Saving endangered mahogany gliders

GLIDER CAM: 60 CAMERAS,
5 WEEKS A YEAR

FEBRUARY 2024

Mahogany gliders have been captured on camera at three sites between Tully and Townsville as recovery team members start a new phase in their work to save this endangered species.

The elusive little gliders have been spotted in bushland on the Cardwell Range and further south at Bambaroo as part of a five-year monitoring program to learn more about mahogany glider populations and how many remain in the wild.

Sixty cameras, five weeks, a photo every three seconds…

Terrain NRM’s Jacqui Diggins said 60 cameras were attached to trees for a five-week period by teams from Girringun Aboriginal Corporation, the Queensland Parks and Wildlife Service, James Cook University, NQ Dry Tropics NRM and Terrain NRM.

“These cameras take photos every three seconds. We set up 20 cameras in a quadrant at three different locations where mahogany gliders have been recorded during research over the last 15 to 20 years.

“The aim is to do this for five years at the same locations, with the same methods and at the same time of year so we can detect trends in the glider population.”

Mahogany gliders are only known to be between Tully and Ollera Creek, north of Townsville. The last population estimate for this endangered species was based on survey data collected from 1994 to 1996. It was estimated that between 1500 and 2000 mahogany gliders remained. Then their habitat was battered by a severe tropical cyclone in 2011.

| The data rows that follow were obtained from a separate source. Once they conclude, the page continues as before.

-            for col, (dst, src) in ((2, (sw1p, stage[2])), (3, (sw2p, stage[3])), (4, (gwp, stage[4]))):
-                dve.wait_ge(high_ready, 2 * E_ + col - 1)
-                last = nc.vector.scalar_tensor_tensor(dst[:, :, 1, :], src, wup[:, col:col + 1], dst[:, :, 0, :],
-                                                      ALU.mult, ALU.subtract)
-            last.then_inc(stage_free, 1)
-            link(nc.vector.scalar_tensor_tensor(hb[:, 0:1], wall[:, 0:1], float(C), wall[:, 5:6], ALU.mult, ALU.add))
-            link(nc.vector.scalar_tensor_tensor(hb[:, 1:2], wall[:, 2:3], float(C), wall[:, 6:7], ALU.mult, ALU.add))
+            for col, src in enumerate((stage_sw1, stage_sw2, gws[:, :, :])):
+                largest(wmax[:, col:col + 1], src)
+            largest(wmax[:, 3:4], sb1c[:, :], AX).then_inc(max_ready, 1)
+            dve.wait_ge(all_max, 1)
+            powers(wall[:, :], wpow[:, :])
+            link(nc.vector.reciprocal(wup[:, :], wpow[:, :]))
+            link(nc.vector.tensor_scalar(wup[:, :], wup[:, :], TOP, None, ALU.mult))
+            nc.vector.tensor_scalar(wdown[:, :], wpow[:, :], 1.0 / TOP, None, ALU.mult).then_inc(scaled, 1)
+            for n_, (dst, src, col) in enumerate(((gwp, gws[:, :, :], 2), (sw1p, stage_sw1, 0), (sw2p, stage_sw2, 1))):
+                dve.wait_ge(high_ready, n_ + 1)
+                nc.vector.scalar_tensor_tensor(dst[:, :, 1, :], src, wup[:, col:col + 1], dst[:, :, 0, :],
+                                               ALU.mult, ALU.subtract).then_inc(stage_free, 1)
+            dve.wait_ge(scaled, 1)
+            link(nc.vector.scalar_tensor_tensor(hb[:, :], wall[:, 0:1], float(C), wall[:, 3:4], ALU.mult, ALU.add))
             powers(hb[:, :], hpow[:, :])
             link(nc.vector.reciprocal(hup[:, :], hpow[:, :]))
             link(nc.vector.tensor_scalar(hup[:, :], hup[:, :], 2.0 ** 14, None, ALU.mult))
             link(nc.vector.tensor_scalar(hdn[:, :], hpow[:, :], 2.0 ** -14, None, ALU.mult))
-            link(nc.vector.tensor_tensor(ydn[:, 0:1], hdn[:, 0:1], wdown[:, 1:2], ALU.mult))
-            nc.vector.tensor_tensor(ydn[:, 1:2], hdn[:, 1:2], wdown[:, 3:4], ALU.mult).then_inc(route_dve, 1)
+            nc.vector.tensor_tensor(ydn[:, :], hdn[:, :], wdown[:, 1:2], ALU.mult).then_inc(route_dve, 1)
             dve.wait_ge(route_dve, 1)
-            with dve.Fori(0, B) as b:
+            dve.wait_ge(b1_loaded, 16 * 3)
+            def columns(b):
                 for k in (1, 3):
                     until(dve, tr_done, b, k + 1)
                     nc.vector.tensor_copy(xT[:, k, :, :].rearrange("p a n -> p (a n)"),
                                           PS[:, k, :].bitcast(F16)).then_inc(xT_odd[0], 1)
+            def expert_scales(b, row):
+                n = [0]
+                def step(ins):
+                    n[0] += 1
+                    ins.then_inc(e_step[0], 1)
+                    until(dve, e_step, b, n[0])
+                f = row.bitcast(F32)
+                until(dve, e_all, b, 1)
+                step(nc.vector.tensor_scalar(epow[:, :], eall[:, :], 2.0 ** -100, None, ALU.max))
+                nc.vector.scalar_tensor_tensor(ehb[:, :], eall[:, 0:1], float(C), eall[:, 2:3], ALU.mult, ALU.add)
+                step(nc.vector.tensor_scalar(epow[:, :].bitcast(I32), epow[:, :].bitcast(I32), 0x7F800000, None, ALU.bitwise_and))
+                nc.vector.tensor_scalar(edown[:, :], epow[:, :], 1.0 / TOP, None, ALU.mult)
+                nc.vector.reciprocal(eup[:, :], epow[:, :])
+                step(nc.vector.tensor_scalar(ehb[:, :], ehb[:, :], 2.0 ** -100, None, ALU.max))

Monitoring key populations through time

Mrs Diggins said cameras had been used over the past two years, along with catch and release trapping to take tiny tissue samples, in a bid to better understand the boundaries of mahogany glider habitat, populations and genetic health. The work was part of a Terrain NRM project funded by the Australian Government, and was also James Cook University research led by PhD student Eryn Chang and Professor Conrad Hoskins.

The results have laid the foundations for the current population monitoring program.

“Looking for populations of mahogany gliders within the known distribution areas, and also beyond them, was the first step. Now we have selected some key populations to monitor through time,’’ Mrs Diggins said.

Laying foundations for new citizen science project 

“We’ve chosen three locations with the highest recordings of mahogany gliders. We hope to have more sites in the future. We’ll need five consecutive years of records to begin to know population trends, which can inform us for long-term management of this endangered species.

“We’re also hoping this research can become a citizen science project in years to come.”

Terrain NRM’s ‘Biodiversity Bright Spots – Building Resilience in Wet Tropics Woodlands’ project was funded by the Australian Government through its National Landcare Program. The project also included working with landholders and conservationists on native trees plantings to bridge gaps in glider habitat, and working with Girringun Aboriginal Rangers and the Queensland Department of Resources on controlled burns in pockets of remaining woodland to stop rainforest from thickening and preventing gliders from moving between trees.